WHAT IS EXPECTED -
The entries that follow include a run beginning at the line with "axis=0), blank.bitcast(U16), None)\" and ending at the line with "The trace in"; restate that run word for word and leave the rest out.

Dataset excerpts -
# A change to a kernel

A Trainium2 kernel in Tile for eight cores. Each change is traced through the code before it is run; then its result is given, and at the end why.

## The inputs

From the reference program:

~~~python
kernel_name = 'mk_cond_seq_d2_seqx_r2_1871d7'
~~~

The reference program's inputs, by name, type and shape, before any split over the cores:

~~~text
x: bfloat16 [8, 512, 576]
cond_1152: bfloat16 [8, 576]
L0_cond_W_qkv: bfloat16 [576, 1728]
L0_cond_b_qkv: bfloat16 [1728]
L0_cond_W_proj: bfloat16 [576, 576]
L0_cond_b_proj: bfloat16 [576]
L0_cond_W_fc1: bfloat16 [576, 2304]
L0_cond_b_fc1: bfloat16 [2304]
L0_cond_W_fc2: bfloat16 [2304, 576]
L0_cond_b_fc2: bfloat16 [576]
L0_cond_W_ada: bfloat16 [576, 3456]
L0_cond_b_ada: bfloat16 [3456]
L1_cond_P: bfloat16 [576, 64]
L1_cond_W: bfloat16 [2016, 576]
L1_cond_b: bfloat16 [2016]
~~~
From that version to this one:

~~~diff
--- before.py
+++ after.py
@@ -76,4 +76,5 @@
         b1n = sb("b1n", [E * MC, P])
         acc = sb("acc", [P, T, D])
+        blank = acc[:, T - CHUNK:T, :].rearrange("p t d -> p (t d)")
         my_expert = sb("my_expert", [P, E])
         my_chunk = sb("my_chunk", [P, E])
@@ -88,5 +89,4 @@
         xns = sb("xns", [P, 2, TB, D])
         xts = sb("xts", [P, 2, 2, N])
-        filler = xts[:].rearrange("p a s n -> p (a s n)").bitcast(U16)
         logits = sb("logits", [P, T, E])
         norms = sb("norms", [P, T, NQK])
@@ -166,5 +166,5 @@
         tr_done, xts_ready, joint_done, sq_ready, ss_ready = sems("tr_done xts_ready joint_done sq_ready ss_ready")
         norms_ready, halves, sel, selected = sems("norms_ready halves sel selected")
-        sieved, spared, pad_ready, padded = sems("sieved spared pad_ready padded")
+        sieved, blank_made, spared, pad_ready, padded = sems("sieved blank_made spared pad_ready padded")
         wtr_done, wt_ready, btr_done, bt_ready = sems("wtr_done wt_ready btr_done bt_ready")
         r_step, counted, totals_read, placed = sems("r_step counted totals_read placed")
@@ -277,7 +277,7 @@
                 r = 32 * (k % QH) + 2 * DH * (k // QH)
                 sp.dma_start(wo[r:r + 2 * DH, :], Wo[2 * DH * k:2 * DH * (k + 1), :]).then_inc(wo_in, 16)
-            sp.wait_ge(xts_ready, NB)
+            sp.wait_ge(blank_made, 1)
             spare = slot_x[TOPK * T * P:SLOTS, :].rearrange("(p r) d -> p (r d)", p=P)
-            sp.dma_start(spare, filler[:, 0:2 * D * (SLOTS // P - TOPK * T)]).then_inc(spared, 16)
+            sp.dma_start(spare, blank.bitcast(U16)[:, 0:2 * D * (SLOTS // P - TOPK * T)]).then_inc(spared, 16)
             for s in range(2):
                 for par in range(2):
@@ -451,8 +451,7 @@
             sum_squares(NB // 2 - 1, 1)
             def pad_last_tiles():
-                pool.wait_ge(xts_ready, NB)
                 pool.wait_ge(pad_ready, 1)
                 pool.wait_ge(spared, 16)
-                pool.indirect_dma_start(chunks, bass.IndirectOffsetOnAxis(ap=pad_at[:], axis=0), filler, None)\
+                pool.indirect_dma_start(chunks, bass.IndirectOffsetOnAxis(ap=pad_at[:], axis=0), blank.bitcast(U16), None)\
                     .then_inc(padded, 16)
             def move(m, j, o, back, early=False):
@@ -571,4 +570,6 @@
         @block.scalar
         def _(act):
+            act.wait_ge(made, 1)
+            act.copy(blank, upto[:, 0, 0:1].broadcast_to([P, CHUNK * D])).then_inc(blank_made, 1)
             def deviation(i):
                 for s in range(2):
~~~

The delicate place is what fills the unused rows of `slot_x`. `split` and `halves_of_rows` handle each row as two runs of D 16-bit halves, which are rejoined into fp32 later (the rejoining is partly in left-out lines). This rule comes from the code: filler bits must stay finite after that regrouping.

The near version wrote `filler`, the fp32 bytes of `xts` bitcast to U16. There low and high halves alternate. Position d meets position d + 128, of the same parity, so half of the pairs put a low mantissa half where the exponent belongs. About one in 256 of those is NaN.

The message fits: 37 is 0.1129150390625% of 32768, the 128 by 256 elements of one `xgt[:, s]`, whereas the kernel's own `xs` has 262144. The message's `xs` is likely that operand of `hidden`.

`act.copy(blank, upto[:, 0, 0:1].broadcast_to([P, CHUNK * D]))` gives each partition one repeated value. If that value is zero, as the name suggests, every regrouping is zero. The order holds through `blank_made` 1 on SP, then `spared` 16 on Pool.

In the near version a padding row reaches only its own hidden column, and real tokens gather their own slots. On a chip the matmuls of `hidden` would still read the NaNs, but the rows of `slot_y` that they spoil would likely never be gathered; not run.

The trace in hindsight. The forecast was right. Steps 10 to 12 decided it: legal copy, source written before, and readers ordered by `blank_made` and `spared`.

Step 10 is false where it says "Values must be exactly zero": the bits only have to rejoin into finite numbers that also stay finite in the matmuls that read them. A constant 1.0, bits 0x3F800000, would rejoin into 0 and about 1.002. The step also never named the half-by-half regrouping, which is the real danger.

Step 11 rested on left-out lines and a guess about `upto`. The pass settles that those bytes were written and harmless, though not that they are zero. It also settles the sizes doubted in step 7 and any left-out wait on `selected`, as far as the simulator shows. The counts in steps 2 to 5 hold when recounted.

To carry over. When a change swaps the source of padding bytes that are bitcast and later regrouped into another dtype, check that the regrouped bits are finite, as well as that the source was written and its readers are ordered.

ANSWER TO THE PROBLEM -
+                pool.indirect_dma_start(chunks, bass.IndirectOffsetOnAxis(ap=pad_at[:], axis=0), blank.bitcast(U16), None)\
                     .then_inc(padded, 16)
             def move(m, j, o, back, early=False):
@@ -571,4 +570,6 @@
         @block.scalar
         def _(act):
+            act.wait_ge(made, 1)
+            act.copy(blank, upto[:, 0, 0:1].broadcast_to([P, CHUNK * D])).then_inc(blank_made, 1)
             def deviation(i):
                 for s in range(2):
~~~

The delicate place is what fills the unused rows of `slot_x`. `split` and `halves_of_rows` handle each row as two runs of D 16-bit halves, which are rejoined into fp32 later (the rejoining is partly in left-out lines). This rule comes from the code: filler bits must stay finite after that regrouping.

The near version wrote `filler`, the fp32 bytes of `xts` bitcast to U16. There low and high halves alternate. Position d meets position d + 128, of the same parity, so half of the pairs put a low mantissa half where the exponent belongs. About one in 256 of those is NaN.

The message fits: 37 is 0.1129150390625% of 32768, the 128 by 256 elements of one `xgt[:, s]`, whereas the kernel's own `xs` has 262144. The message's `xs` is likely that operand of `hidden`.

`act.copy(blank, upto[:, 0, 0:1].broadcast_to([P, CHUNK * D]))` gives each partition one repeated value. If that value is zero, as the name suggests, every regrouping is zero. The order holds through `blank_made` 1 on SP, then `spared` 16 on Pool.

In the near version a padding row reaches only its own hidden column, and real tokens gather their own slots. On a chip the matmuls of `hidden` would still read the NaNs, but the rows of `slot_y` that they spoil would likely never be gathered; not run.

The trace in hindsight. The forecast was right. Steps 10 to 12 decided it: legal copy, source written before, and readers ordered by `blank_made` and `spared`.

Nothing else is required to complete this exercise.